An API endpoint on a Dataiku API node#
Many data science workloads call for a real-time API framework, where queries sent to an API endpoint receive an immediate response.
As a means of comparison to other deployment contexts, this section presents how to monitor a model under a real-time API framework staying entirely within Dataiku.
Additional prerequisites#
In addition to the shared prerequisites, you’ll also need:
A Design node connected to the API Deployer and an API node.
Consult the documentation for setting up an API node from the Launchpad and accessing API query logs.
A Design node connected to the API Deployer and an API node.
The Event server installed and configured for audit logging.
Deploy the model as an API endpoint#
The starter project already contains the API endpoint that we want to monitor, and so the next step is pushing a version of an API service including the endpoint to the API Deployer.
From the top navigation bar, navigate to More Options (…) > API Designer.
Open the pokemon API service.
Note how it includes one prediction endpoint called guess using the model found in the Flow.
Click Publish on Deployer and Publish to confirm publishing v1 of the service to the API Deployer.
Once the API service exists on the API Deployer, we can deploy the service to an infrastructure.
From the waffle menu in the top navigation bar, click Local (or Remote) Deployer.
Click Deploying API Services.
In the Deployments tab of the API Deployer, find the API version that you just pushed to the API Deployer, and click Deploy.
If not already selected, choose an infrastructure.
Click Deploy and Deploy again to confirm.
Note
To review the mechanics of real-time API deployment in greater detail, please see Tutorial | Real-time API deployment.
Generate activity on the API endpoint#
Before we set up the monitoring portion of this project, we need to generate some activity on the API endpoint so that we have actual data on the API node to retrieve in the feedback loop.
Within the Status tab of the deployment, navigate to the Run and test subtab for the guess endpoint.
Click Run All to send several test queries to the API node.
Create a feedback loop on the API endpoint#
Now direct your attention to the Dataiku Monitoring (API) Flow zone.
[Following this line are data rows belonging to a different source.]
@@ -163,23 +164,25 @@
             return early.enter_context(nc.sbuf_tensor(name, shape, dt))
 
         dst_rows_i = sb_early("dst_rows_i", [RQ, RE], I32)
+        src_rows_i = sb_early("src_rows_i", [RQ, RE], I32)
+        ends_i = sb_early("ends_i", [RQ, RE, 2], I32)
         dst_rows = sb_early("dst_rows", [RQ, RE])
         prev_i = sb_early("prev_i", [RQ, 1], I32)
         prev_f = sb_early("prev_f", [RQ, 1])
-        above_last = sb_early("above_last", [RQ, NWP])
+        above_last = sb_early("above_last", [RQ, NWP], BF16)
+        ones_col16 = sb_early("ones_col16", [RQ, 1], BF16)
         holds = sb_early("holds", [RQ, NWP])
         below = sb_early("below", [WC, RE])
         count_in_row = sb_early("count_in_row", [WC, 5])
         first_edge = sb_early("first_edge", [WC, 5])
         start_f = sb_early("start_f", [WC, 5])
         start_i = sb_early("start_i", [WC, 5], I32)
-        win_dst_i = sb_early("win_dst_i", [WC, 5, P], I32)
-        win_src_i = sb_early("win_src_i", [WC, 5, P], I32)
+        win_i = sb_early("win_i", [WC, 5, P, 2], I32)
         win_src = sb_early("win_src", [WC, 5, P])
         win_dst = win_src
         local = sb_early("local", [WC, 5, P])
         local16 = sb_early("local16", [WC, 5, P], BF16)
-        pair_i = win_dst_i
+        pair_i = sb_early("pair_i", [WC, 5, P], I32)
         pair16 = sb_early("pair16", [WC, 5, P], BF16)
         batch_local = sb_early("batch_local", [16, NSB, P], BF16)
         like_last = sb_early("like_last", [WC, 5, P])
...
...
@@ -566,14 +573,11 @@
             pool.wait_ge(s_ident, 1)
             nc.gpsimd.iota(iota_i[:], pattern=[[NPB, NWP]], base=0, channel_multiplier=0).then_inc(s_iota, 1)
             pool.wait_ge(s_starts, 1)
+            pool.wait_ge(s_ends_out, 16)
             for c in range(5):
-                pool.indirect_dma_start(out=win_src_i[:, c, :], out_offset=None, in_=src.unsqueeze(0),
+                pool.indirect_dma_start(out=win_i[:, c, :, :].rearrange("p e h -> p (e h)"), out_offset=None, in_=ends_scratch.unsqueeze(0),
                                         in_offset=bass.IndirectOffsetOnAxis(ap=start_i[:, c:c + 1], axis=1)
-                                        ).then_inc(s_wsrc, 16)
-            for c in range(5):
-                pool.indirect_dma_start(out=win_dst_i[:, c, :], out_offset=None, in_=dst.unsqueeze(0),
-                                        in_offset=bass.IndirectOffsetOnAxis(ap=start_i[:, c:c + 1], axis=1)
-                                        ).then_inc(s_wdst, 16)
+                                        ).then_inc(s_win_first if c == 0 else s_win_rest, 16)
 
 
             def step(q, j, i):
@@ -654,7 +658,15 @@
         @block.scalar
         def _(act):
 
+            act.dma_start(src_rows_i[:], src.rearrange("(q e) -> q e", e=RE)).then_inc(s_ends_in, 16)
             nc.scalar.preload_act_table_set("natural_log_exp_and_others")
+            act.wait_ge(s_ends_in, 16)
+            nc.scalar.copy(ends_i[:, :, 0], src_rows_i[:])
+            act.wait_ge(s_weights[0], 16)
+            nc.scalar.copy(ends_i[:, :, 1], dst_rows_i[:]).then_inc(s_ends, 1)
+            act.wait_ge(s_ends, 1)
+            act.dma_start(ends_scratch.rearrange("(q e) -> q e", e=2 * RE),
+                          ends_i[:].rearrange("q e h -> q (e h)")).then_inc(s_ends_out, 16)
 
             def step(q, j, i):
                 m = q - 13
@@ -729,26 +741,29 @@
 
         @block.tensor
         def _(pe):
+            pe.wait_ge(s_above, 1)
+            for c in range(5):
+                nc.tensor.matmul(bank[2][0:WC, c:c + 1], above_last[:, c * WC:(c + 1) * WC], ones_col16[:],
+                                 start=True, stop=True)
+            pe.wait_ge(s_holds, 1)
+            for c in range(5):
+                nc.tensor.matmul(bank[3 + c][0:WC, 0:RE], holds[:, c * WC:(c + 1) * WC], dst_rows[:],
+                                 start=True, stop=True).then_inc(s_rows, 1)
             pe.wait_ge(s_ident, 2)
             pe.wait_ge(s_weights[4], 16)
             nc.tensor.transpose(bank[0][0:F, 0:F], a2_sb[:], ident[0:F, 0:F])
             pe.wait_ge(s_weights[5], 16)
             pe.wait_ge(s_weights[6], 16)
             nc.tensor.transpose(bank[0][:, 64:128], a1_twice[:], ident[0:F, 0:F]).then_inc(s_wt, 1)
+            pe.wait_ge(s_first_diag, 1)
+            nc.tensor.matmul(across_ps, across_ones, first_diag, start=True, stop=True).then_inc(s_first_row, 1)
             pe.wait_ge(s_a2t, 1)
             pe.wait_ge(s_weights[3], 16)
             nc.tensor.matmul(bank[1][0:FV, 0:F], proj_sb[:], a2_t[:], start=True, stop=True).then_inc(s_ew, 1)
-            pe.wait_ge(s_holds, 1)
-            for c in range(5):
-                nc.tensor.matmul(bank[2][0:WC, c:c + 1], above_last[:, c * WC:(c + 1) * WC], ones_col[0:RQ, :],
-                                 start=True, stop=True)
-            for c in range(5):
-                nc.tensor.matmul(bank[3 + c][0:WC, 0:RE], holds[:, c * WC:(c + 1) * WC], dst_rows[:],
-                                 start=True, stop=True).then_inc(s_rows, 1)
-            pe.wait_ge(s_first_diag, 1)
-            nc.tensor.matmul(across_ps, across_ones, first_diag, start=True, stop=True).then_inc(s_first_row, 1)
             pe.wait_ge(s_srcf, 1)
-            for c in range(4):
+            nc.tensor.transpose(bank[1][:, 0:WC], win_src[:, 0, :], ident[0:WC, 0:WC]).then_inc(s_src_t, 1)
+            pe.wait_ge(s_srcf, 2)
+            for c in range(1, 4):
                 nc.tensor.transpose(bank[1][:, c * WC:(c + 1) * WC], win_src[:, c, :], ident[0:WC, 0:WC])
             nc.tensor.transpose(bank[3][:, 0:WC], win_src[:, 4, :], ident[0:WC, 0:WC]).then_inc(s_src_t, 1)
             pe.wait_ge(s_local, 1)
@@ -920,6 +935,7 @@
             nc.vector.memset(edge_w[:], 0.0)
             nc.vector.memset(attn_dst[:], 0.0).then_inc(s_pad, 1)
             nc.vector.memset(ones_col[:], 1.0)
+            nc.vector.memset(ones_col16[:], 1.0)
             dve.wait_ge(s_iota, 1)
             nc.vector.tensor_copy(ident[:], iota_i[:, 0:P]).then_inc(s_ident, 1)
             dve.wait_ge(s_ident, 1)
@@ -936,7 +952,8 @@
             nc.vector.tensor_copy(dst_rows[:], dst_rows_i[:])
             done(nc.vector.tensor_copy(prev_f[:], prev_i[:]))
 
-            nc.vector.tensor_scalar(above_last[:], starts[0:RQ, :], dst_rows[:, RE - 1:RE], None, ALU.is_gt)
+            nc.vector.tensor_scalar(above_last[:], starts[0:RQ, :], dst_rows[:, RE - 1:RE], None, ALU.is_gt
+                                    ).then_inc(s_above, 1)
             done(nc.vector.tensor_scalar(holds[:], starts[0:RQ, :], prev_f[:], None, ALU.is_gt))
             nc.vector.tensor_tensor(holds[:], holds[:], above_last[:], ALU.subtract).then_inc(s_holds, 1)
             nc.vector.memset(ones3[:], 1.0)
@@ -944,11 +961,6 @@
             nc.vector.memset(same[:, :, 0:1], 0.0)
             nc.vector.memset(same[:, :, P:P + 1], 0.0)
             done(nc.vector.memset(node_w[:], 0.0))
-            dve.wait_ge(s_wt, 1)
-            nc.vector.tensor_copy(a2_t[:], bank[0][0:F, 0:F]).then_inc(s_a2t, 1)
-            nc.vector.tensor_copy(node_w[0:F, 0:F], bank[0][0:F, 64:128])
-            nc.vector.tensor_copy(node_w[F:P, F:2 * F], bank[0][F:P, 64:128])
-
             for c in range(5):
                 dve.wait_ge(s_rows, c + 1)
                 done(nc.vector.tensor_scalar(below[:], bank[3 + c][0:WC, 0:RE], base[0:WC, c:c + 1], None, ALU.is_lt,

Just like the batch Flow zone, we have an Evaluate recipe that takes two inputs (a dataset of predictions and a saved model) and outputs a model evaluation store. However, there are two subtle differences.
API node log data#
The input data in this context comes directly from the API node. As explained in Tutorial | API endpoint monitoring, the storage location of this data differs for Dataiku Cloud and self-managed users.
Follow the steps in Audit trail on Dataiku Cloud to access API node queries.
Once you’ve imported this dataset, replace pokemon_on_static_api_logs with the apinode_audit_logs dataset as the input to the Evaluate recipe in the Dataiku Monitoring (API) Flow zone.
The pokemon_on_static_api_logs dataset must point to the storage of the API endpoint prediction logs according to the Event server’s configuration. An admin can find this information under Administration > Settings > Event Server on the Design node.
Open the pokemon_on_static_api_logs dataset. There will be an error that it is does not exist.
Navigate to the Settings tab.
In the Files subtab, select the Read from connection specific to the configuration of your Event server.
Click Browse to navigate the file directory, and find the Path specific to the configuration of your Event server.
Click api-node-query, and then select the name of the API deployment for this project.
Click OK, and see a path ending with your API deployment.
Click List Files to observe which logs are available, and Save when ready.
After pointing this dataset to the correct prediction logs, we can now explore it. Each row is an actual prediction request answered by our model. You can find all the features that were requested, the resulting prediction, with details and other technical data.
Warning
Although we are showing a local filesystem storage for the API node logs to make the project import easier, in a real situation, any file-based cloud storage is highly recommended. This data can grow quickly, and it will not decrease unless explicitly truncated.
It would also be common to activate partitioning for this dataset.
The Evaluate recipe with API node logs as input#
Another subtle difference between the Evaluate recipe in the API Flow zone compared to the Batch Flow zone is the option to automatically handle the input data as API node logs.
With this activated (detected by default), you do not need to care about all the additional columns or the naming.
Open the Evaluate recipe in the Dataiku Monitoring (API) Flow Zone.
Confirm that the input dataset will be handled as API node logs.
Click Run to produce a model evaluation of the API node logs.
Note
If using a version of Dataiku prior to 11.2, you will need to add a Prepare recipe to keep only the features and prediction columns, and rename them to match the initial training dataset convention.
Create a one-click monitoring loop#
After understanding these details, you should also be aware that since version 12, users can simplify this process by building the entire feedback loop directly from the API endpoint in the API Designer.
From the top navigation bar of the Design node, navigate to More Options (…) > API Designer.
Open the pokemon API service.
Navigate to the Monitoring panel for the guess endpoint.
Click Configure to create a monitoring loop for this endpoint.
Click OK, and then return to the Flow to see the new zone, which, in this case, duplicates the work of the existing Dataiku Monitoring (API) Flow zone.